Re: [PATCH v3 0/7] ext4: Add multi-fsblock atomic write support with bigalloc

[Ritesh Harjani]

"Ritesh Harjani (IBM)" <ritesh.list@gmail.com> writes:

> This is v3 of multi-fsblock atomic write support using bigalloc. This has
> started looking into much better shape now. The major chunk of the design
> changes has been kept in Patch-4 & 5.
>
> This series can now be carefully reviewed, as all the error handling related
> code paths should be properly taken care of.
>

We spotted that multi-fsblock changes might need to force a journal
commit if there were mixed mappings in the underlying region e.g. say WUWUWUW...

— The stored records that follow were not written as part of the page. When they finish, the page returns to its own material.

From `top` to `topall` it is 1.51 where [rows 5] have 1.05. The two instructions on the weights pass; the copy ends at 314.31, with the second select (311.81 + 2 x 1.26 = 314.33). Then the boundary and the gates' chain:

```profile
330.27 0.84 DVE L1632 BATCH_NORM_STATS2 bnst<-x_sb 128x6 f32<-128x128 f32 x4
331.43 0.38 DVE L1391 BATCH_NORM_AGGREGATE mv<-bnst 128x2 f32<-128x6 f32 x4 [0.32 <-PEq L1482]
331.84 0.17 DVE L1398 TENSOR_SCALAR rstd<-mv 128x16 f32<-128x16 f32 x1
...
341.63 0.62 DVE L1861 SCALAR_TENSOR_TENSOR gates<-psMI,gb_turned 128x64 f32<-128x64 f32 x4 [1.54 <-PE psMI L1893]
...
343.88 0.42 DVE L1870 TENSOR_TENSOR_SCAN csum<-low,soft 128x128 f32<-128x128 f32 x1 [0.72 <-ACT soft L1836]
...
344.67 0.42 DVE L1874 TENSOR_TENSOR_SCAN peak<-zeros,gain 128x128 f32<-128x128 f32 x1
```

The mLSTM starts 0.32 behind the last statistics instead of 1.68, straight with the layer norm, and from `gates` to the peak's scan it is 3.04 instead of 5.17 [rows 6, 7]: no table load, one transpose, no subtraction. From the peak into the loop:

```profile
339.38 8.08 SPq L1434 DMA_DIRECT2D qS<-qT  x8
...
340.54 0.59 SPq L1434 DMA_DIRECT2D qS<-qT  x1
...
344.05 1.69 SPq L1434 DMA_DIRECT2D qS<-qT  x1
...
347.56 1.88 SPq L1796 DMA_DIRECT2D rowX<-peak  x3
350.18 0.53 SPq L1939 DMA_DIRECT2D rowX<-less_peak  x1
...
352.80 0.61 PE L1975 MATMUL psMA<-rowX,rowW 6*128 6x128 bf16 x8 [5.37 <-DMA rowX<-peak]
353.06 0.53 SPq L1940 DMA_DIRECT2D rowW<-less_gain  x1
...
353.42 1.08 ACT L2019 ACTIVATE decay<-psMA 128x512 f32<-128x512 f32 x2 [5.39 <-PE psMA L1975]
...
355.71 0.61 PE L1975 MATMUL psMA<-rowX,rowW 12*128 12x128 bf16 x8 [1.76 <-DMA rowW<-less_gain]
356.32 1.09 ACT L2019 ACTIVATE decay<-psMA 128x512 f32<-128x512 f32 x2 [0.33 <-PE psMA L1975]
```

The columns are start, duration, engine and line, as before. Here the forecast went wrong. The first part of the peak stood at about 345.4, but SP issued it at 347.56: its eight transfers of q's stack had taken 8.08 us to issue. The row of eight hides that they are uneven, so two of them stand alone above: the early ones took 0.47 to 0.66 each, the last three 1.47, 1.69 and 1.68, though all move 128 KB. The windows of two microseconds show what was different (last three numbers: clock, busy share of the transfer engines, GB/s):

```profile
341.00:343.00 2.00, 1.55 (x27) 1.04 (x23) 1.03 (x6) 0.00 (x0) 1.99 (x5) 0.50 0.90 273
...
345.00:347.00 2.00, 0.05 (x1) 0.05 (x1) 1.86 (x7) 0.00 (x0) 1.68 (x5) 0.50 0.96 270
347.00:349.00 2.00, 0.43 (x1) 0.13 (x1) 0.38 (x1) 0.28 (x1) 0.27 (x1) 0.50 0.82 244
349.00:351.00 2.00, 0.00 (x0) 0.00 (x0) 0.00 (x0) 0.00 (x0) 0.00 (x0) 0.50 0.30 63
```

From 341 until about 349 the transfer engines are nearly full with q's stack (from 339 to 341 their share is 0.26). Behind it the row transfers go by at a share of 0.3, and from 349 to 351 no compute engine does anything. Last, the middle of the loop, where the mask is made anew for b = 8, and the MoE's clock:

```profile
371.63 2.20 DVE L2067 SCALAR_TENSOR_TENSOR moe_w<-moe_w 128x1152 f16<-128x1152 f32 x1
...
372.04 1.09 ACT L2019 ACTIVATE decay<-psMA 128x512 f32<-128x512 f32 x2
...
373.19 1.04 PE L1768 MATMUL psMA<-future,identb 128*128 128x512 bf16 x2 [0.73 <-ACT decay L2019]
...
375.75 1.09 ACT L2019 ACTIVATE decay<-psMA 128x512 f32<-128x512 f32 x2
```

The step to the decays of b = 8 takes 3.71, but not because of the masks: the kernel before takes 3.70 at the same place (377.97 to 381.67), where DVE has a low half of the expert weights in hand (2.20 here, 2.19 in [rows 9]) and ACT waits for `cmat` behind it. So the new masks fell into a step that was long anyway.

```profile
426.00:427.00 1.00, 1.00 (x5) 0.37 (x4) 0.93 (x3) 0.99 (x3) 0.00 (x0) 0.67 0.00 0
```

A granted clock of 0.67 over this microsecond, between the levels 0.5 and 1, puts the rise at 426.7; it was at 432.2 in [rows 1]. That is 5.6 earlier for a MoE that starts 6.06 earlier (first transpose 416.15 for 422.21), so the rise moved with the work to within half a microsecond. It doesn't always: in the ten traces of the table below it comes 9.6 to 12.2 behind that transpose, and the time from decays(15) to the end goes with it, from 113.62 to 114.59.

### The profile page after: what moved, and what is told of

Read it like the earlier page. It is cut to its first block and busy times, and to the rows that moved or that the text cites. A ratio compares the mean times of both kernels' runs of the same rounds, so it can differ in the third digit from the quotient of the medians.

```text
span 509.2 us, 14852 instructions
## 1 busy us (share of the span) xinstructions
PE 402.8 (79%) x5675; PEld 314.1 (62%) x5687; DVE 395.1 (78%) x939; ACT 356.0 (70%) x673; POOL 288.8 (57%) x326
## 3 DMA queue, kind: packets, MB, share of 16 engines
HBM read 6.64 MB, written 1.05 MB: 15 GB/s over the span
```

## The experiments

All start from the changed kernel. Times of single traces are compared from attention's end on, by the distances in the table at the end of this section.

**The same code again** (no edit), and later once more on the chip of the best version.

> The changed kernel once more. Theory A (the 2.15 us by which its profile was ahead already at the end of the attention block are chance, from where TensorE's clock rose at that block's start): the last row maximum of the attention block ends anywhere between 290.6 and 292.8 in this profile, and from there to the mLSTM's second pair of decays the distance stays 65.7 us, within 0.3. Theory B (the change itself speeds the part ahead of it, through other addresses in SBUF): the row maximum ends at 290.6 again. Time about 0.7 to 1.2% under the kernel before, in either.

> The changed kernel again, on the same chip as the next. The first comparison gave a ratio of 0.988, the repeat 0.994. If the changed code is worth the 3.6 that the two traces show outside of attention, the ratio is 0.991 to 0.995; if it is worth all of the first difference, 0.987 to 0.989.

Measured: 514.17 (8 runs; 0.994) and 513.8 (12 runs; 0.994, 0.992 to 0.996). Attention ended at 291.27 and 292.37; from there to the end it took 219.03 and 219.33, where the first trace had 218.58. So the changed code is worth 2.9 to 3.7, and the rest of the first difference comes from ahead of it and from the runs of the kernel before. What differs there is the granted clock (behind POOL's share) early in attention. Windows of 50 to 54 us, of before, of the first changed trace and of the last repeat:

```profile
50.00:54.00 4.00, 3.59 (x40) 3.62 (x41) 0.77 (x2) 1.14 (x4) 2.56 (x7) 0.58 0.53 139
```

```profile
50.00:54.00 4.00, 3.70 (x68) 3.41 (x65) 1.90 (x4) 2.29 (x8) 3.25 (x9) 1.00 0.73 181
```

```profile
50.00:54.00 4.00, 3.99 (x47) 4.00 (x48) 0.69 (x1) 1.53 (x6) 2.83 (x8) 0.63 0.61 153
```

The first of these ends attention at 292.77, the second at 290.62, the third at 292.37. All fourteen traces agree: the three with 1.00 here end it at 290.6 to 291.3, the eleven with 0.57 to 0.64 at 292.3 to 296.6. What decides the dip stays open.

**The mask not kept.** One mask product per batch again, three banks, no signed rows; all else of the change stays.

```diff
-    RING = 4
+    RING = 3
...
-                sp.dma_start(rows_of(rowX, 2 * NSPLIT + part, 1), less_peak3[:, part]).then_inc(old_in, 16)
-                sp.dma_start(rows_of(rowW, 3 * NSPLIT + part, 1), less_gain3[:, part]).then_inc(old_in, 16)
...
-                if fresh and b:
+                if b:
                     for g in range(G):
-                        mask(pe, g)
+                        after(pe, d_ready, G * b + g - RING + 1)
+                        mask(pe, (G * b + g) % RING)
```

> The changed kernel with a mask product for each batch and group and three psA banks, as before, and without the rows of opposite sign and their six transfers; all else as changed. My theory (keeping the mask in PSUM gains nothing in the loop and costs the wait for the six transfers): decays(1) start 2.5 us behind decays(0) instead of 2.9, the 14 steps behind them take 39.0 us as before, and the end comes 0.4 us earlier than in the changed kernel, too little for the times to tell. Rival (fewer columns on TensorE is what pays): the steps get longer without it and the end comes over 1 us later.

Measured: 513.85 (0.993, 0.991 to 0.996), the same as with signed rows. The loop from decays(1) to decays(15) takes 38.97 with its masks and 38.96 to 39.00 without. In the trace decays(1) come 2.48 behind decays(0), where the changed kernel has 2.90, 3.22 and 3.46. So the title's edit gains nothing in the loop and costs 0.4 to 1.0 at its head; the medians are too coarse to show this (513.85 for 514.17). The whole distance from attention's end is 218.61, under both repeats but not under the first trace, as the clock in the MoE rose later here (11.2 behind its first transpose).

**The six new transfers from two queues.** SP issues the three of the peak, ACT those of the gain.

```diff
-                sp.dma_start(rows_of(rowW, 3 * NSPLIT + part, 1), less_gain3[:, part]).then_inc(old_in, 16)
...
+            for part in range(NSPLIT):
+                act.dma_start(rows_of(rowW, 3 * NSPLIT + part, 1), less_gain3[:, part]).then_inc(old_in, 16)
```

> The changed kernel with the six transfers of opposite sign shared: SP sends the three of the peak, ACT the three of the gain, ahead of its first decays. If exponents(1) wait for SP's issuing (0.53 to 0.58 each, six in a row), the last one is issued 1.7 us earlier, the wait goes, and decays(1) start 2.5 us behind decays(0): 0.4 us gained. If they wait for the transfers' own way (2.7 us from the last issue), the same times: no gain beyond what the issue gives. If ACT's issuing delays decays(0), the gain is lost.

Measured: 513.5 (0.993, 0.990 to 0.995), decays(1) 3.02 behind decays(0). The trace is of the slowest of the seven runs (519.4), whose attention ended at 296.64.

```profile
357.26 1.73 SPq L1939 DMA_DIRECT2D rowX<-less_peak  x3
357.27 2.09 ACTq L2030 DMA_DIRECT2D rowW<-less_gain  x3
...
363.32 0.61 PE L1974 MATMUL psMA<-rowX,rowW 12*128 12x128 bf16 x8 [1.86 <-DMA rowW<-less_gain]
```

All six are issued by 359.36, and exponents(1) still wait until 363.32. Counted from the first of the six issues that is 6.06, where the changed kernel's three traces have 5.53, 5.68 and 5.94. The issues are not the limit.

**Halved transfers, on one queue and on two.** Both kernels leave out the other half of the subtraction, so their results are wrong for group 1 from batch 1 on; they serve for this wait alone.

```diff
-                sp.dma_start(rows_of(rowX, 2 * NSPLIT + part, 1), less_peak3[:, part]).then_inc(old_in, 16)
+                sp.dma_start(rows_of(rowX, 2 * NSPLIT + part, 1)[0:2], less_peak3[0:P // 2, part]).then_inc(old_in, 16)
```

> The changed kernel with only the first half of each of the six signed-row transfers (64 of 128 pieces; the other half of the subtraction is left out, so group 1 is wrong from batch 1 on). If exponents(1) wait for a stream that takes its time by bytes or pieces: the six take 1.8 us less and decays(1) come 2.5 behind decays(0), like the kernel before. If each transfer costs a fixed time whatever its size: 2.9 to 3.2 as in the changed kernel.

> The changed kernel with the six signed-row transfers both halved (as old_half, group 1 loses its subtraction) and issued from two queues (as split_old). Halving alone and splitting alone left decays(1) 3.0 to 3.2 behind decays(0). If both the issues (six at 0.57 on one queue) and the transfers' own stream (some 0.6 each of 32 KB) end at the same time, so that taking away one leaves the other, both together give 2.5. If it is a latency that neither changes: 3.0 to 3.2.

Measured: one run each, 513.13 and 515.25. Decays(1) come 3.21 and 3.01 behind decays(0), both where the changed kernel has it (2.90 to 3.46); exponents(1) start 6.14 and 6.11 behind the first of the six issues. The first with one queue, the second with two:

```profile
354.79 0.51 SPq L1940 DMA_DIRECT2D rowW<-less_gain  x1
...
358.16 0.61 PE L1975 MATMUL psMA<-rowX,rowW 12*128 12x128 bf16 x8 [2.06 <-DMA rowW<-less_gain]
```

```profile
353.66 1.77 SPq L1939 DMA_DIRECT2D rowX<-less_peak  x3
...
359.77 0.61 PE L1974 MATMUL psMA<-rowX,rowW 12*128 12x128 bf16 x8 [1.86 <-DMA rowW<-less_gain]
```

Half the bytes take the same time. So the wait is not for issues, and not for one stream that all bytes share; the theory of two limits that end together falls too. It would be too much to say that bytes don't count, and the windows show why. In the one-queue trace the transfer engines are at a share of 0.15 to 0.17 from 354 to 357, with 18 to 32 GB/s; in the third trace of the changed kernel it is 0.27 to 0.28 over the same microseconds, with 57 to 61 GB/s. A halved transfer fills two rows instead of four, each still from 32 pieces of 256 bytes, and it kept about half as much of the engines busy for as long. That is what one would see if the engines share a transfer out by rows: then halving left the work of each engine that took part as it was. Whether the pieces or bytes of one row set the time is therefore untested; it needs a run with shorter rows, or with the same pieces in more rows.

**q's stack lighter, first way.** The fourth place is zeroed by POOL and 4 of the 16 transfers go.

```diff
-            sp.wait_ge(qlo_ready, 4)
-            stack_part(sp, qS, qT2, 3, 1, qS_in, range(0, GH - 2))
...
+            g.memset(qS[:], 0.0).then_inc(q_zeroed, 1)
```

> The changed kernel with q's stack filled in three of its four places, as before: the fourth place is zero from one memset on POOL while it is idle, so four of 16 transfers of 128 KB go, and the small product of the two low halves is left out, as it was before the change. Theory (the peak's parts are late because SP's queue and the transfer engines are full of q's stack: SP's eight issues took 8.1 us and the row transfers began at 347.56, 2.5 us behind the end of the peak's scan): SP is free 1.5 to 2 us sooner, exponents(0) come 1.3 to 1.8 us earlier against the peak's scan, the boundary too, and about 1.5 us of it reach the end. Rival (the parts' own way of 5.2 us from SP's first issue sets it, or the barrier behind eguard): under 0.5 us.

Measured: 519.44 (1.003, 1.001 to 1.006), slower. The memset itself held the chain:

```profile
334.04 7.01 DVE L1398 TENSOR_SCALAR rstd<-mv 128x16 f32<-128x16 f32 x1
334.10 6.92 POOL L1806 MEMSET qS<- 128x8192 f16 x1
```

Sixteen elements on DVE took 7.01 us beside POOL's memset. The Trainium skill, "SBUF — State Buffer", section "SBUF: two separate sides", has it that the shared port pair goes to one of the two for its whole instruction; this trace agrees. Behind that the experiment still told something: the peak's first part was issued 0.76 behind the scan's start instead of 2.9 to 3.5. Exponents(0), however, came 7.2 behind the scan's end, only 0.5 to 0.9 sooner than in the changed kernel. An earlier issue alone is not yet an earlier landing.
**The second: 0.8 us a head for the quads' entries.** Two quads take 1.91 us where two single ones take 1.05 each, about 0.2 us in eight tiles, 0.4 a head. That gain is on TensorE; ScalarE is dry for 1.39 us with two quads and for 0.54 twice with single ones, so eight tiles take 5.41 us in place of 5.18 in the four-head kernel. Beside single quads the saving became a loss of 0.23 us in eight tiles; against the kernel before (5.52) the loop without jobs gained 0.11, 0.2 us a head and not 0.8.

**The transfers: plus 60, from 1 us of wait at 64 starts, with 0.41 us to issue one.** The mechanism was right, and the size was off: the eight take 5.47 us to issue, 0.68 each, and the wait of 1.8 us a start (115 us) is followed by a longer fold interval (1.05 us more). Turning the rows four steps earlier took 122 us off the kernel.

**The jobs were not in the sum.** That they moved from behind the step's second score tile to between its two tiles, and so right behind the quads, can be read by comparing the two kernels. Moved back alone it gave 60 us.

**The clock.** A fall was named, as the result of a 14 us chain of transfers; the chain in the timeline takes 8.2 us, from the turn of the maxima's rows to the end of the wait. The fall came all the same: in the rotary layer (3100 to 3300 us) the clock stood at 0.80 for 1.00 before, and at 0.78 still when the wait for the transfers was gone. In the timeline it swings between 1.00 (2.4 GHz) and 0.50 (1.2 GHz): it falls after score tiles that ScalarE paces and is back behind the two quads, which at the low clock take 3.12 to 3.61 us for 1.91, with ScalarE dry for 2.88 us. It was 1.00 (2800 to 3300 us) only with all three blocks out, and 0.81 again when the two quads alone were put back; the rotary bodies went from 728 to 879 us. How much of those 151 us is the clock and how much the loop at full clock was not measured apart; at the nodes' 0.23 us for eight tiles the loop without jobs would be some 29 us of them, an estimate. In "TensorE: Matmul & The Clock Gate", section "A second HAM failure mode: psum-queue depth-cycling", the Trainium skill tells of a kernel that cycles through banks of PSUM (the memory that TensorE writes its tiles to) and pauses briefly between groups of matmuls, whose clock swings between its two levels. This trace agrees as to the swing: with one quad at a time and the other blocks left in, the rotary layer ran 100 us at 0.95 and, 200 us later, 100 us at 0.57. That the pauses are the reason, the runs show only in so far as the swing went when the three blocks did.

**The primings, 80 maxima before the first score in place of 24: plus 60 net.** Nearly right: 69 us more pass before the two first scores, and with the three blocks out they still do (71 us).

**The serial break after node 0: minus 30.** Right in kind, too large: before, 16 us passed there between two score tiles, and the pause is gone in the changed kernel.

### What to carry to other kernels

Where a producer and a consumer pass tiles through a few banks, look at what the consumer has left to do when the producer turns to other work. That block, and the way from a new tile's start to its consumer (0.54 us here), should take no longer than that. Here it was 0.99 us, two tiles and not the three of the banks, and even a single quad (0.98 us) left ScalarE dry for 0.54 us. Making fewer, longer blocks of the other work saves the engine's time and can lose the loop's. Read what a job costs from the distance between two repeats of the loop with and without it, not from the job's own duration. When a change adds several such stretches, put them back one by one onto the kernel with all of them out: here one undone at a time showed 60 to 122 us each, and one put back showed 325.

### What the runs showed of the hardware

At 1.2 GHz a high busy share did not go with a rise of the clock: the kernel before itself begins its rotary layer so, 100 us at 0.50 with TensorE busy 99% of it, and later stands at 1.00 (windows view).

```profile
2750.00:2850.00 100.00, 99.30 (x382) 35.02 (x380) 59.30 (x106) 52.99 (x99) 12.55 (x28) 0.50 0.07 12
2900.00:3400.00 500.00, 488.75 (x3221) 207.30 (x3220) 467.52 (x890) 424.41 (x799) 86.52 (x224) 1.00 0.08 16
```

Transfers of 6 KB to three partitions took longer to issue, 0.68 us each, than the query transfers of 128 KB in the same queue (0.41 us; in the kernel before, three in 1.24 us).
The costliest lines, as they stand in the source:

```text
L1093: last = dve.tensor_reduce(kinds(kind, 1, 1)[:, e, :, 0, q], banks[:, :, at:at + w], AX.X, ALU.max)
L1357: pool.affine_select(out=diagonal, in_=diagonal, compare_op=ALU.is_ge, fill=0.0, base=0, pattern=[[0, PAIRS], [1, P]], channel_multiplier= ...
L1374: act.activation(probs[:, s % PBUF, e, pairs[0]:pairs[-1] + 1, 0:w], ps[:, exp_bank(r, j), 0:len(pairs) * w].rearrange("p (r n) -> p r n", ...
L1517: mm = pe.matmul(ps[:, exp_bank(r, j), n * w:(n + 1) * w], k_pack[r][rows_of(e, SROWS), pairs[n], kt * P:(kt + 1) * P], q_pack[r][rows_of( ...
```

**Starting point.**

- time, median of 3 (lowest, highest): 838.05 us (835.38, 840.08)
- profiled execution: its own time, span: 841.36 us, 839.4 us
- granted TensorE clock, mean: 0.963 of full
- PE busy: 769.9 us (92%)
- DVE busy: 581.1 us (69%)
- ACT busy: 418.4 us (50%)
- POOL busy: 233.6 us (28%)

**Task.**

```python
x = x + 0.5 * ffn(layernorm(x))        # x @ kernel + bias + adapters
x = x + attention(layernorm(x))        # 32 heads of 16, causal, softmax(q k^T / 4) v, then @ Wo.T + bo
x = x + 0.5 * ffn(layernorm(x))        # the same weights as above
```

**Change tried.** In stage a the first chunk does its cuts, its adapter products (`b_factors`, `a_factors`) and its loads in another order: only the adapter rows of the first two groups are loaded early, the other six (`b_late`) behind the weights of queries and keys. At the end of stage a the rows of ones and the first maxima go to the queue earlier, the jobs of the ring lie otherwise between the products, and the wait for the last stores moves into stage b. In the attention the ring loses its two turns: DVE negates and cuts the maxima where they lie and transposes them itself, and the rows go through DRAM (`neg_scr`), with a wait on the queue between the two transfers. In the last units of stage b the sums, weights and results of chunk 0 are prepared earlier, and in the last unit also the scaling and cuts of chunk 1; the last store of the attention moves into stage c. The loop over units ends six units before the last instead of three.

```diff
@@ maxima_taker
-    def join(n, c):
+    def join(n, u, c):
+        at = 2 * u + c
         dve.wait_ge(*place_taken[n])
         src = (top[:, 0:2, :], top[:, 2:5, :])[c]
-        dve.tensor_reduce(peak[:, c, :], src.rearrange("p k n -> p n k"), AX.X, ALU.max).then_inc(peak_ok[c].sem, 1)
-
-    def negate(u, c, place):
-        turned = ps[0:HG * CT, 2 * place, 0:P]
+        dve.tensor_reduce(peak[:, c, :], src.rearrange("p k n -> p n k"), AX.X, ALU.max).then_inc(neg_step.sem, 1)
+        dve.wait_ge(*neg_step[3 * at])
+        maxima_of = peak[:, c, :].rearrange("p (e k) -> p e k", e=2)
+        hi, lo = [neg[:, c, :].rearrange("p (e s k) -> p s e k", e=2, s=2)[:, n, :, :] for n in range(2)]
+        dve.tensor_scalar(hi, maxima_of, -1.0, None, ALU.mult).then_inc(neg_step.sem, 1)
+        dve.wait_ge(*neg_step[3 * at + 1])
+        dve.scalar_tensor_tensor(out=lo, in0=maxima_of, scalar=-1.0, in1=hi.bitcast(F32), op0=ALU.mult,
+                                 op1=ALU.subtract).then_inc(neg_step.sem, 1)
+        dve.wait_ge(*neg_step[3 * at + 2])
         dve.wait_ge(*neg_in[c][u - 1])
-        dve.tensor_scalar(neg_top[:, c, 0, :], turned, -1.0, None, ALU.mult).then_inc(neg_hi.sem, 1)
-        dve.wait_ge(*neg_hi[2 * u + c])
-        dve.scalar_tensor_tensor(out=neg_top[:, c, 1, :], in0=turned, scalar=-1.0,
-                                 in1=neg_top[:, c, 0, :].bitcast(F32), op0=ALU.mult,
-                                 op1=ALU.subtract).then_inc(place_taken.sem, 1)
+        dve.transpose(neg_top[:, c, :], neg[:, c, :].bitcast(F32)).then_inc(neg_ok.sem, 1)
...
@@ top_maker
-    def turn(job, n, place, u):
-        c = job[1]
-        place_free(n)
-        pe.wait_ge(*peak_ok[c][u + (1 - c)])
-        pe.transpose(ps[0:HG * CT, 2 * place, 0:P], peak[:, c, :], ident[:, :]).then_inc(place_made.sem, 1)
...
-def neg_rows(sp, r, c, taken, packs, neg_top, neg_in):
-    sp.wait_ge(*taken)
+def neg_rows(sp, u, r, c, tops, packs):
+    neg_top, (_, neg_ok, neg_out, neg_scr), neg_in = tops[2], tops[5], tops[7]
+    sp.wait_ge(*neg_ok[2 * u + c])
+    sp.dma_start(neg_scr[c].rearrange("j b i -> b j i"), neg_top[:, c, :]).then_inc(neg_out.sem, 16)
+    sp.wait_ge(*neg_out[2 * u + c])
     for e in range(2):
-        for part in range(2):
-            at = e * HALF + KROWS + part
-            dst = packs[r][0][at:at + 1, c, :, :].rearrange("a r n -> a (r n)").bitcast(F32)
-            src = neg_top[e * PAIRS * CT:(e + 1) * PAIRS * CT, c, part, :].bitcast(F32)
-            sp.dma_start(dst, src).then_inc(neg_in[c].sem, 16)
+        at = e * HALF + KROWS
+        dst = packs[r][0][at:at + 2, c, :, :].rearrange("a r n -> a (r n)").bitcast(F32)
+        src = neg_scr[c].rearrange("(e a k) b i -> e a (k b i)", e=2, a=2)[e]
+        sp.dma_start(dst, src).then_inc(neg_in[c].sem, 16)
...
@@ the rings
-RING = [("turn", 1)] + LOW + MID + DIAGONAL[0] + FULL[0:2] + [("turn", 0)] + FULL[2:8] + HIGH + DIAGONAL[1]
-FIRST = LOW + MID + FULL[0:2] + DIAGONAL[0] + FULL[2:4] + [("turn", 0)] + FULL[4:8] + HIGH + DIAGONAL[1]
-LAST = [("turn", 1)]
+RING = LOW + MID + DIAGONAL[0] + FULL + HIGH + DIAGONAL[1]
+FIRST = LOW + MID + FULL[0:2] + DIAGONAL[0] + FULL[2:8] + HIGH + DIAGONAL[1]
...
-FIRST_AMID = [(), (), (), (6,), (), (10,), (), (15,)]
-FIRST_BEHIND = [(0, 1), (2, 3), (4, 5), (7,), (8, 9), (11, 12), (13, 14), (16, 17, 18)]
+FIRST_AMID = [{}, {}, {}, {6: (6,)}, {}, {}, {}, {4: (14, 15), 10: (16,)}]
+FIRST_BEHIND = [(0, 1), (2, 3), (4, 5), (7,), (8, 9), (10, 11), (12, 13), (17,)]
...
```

The issue arises when, during block allocation, the unwritten ranges are
first zeroed out, followed by the unwritten-to-written extent
conversion. This conversion is part of a journaled metadata transaction
that has not yet been committed, as the transaction is still running.
If an iomap write then modifies the data on those multi-fsblocks and a
sudden power loss occurs before the transaction commits, the
unwritten-to-written conversion will not be replayed during journal
recovery. As a result, we end up with new data written over mapped
blocks, while the alternate unwritten blocks will read zeroes. This
could cause a torn write behavior for atomic writes.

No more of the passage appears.